The question is can useful products be made with a technology. You can shove enough guardrails on an LLM interface to make it useful. That much is clear. I derive massive value from LLMs and other transformer based systems literally everyday. From the modern speech transcription systems, that are damn near magic compare to what we had a few years back, to image recognition, to natural language interfaces to search over company documents.

If we completely discard coding agents, LLMs are still an insanely impactful technology.

Those guardrails add costs, and latency. For some scenarios that is fine, but for others it isn't. Chat bot support agents implemented by the lowest bidder don't have any attempt at guardrails. Better systems are better built.

I agree that current LLMs all suffer from the problem that the control messages are intermixed with data, that is a crappy problem that the industry has known is a bad pattern for literally decades (since the 70s, 80s?). It seems like an intractable flaw in the systems.

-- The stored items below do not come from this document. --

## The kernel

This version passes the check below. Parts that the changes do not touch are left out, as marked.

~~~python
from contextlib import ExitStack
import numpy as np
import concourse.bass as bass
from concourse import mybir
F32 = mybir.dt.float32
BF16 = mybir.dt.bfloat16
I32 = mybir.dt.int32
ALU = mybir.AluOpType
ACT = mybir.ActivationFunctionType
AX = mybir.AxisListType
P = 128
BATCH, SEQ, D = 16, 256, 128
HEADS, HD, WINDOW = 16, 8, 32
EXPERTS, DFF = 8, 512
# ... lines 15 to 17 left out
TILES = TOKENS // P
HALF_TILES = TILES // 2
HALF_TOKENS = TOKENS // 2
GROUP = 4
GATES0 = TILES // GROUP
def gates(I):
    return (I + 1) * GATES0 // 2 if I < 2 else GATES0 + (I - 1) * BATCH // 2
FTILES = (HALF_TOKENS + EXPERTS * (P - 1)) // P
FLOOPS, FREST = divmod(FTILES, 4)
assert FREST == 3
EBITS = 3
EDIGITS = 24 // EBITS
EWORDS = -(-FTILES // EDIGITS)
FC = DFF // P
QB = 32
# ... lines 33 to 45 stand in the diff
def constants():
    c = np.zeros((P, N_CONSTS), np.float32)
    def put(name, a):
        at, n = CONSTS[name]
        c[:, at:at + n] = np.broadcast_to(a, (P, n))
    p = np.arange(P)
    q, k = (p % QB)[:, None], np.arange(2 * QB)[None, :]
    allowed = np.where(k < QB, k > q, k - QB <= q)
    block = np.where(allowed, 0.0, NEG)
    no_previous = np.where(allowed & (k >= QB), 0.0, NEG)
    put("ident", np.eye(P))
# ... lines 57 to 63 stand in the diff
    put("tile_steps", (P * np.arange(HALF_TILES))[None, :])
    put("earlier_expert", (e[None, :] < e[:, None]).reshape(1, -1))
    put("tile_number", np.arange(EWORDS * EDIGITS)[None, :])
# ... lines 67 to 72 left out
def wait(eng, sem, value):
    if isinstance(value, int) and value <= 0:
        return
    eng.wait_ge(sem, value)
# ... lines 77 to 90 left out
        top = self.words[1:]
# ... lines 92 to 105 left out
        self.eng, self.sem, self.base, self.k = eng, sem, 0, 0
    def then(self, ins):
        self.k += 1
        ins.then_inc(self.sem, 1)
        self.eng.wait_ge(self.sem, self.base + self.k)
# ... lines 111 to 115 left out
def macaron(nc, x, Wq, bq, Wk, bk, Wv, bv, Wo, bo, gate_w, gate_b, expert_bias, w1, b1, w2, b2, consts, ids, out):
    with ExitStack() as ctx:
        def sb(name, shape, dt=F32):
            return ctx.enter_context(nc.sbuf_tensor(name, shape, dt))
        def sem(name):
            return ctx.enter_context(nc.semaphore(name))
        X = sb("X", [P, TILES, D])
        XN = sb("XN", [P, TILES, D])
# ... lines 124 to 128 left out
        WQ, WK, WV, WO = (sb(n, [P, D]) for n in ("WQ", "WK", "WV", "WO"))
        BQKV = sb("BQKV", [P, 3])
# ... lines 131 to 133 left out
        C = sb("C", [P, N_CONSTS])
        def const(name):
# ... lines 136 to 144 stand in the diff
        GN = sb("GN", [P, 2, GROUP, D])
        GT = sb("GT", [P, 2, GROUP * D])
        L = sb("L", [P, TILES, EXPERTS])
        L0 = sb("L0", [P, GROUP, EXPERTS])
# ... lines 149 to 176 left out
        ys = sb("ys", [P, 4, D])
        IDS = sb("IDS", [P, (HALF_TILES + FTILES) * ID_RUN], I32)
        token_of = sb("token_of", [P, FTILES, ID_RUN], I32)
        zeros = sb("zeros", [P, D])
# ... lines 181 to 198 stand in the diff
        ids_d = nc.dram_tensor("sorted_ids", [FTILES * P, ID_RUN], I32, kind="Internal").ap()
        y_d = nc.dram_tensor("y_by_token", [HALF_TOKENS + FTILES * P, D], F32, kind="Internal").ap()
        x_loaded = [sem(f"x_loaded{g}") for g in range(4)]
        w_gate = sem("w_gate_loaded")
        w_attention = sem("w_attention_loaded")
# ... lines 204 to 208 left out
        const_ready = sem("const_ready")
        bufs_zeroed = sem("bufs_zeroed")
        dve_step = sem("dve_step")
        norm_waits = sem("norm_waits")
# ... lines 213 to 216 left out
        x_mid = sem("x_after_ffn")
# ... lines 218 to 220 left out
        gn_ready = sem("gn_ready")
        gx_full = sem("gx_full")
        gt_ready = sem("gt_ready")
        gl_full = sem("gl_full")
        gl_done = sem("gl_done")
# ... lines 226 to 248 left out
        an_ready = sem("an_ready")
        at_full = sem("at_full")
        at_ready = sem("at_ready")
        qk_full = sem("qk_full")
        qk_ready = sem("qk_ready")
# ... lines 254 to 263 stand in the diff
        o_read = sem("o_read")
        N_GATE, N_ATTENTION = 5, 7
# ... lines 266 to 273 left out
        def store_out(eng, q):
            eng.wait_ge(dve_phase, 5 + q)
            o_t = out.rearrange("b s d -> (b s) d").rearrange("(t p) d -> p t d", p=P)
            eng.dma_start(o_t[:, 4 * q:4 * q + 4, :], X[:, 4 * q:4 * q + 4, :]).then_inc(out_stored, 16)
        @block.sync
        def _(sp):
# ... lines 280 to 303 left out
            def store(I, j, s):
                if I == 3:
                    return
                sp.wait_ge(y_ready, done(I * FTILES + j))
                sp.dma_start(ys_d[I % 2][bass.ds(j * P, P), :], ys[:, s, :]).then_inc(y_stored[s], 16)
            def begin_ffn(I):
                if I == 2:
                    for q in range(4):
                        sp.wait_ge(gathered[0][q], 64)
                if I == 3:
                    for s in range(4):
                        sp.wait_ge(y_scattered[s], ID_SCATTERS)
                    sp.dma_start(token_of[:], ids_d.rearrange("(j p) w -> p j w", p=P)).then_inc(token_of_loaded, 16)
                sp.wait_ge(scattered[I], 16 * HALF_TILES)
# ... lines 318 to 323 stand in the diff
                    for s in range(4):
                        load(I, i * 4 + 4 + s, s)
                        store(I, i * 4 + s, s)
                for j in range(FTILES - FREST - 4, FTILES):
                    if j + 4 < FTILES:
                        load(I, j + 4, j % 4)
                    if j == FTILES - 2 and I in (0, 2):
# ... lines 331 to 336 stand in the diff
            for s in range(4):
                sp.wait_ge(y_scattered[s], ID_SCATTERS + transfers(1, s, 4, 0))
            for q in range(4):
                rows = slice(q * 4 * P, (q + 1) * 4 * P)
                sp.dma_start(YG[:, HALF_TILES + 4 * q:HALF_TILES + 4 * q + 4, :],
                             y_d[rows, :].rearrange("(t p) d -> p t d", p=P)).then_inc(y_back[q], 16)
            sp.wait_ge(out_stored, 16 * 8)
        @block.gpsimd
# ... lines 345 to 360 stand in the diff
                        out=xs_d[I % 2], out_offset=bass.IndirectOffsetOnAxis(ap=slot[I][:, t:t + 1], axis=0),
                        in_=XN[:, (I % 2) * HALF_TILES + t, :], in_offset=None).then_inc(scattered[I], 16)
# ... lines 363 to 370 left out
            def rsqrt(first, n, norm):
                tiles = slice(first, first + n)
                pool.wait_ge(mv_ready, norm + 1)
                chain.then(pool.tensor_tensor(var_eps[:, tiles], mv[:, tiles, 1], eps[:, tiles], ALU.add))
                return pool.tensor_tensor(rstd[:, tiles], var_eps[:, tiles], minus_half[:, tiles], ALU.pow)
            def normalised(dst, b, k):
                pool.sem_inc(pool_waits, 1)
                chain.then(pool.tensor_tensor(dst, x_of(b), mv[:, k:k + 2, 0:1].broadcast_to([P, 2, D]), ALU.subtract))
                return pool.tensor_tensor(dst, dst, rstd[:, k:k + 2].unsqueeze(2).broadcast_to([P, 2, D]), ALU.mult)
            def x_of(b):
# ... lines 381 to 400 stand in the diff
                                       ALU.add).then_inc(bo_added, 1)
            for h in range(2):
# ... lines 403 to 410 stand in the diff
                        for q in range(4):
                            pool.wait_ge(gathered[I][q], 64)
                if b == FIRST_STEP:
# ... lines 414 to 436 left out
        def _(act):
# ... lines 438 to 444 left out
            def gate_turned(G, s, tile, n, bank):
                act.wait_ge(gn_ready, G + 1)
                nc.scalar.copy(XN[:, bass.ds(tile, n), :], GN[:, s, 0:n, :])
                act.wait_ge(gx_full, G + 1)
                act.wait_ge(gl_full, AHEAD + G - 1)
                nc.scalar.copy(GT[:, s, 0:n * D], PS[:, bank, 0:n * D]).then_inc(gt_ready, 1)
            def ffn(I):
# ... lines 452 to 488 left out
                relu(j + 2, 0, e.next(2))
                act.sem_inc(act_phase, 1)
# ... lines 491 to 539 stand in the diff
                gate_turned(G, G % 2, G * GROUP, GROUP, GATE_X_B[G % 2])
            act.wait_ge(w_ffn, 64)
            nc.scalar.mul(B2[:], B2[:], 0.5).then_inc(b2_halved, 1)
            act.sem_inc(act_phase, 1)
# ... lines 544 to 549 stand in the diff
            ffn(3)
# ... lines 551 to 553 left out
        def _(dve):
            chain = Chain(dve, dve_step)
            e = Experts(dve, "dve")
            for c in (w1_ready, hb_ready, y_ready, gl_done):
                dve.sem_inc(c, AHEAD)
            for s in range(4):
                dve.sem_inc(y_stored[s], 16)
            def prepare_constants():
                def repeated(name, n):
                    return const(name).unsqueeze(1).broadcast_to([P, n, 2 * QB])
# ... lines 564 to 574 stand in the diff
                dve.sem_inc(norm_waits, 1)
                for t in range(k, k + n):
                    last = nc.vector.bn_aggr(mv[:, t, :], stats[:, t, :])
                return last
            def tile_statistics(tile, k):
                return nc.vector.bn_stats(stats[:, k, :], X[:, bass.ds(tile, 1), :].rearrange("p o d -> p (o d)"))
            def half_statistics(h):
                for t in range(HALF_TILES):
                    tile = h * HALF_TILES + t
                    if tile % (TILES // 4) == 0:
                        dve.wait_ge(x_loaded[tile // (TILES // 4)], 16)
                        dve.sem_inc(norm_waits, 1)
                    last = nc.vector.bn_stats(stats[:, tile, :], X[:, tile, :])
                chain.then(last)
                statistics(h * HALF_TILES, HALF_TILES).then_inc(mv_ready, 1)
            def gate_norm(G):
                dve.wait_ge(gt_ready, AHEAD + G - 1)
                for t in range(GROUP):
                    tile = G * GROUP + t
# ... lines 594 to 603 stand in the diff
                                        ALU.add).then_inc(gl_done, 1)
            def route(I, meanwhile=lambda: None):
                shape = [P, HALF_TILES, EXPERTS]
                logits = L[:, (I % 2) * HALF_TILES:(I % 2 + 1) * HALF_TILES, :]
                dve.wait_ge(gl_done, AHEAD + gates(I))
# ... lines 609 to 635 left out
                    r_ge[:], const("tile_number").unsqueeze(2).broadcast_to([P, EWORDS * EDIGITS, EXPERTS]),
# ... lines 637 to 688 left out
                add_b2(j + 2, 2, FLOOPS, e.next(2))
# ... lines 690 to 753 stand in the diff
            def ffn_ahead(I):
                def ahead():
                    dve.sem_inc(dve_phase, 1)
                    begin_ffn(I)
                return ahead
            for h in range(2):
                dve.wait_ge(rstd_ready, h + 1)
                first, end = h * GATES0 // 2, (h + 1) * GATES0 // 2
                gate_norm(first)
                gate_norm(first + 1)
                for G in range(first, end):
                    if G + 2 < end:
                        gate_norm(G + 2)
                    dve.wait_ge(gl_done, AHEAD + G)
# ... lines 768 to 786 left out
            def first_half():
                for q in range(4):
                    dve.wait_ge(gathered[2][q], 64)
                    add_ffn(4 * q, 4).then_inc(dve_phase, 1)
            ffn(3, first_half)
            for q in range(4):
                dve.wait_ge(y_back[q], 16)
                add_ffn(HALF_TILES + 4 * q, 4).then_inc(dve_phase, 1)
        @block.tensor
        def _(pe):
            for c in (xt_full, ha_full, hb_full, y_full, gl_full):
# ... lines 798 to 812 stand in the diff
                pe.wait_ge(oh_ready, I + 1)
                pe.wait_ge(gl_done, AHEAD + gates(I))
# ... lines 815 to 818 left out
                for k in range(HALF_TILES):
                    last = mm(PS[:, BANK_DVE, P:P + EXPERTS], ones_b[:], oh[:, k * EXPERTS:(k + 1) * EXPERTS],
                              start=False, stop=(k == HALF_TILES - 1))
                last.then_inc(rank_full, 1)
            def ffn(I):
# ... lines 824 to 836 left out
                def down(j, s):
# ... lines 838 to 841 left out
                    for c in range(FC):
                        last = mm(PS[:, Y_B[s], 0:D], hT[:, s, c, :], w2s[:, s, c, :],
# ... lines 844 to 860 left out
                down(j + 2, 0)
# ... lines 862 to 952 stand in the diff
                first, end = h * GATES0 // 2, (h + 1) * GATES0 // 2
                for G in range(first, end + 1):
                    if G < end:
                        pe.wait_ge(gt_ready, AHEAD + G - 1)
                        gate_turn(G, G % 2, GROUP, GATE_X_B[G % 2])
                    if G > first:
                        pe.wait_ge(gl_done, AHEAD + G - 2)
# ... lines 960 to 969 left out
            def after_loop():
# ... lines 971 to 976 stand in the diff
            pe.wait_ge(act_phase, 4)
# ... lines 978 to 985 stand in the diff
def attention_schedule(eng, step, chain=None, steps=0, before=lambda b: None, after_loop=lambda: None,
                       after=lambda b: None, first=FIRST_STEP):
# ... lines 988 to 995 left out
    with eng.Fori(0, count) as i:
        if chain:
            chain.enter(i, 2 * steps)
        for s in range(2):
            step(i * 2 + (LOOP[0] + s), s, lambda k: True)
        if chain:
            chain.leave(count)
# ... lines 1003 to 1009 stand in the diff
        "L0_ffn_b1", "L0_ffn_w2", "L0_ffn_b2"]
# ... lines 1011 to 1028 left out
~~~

But that doesn't make the system unusable any more than the thousand other protocols suffering from the same flaw are unusable.

dataviz1000 a day ago | parent [-]

The single best example is for this discussion is Superscalar out-of-order execution which can't be used in aerospace, medical devices, and industrial control systems, or you need to guarantee that code finishes within a certain time, because technically it isn't deterministic.

Neither is stochastic gradient descent which is the cause of the LLM problem. Nor is UDP, the network protocol that powers video calls, live streaming, and online gaming.

a day ago | parent | prev [-]
[deleted]
airstrike a day ago | parent | prev [-]

While you're at it, I'll take a pair of unicorns too if you can find them.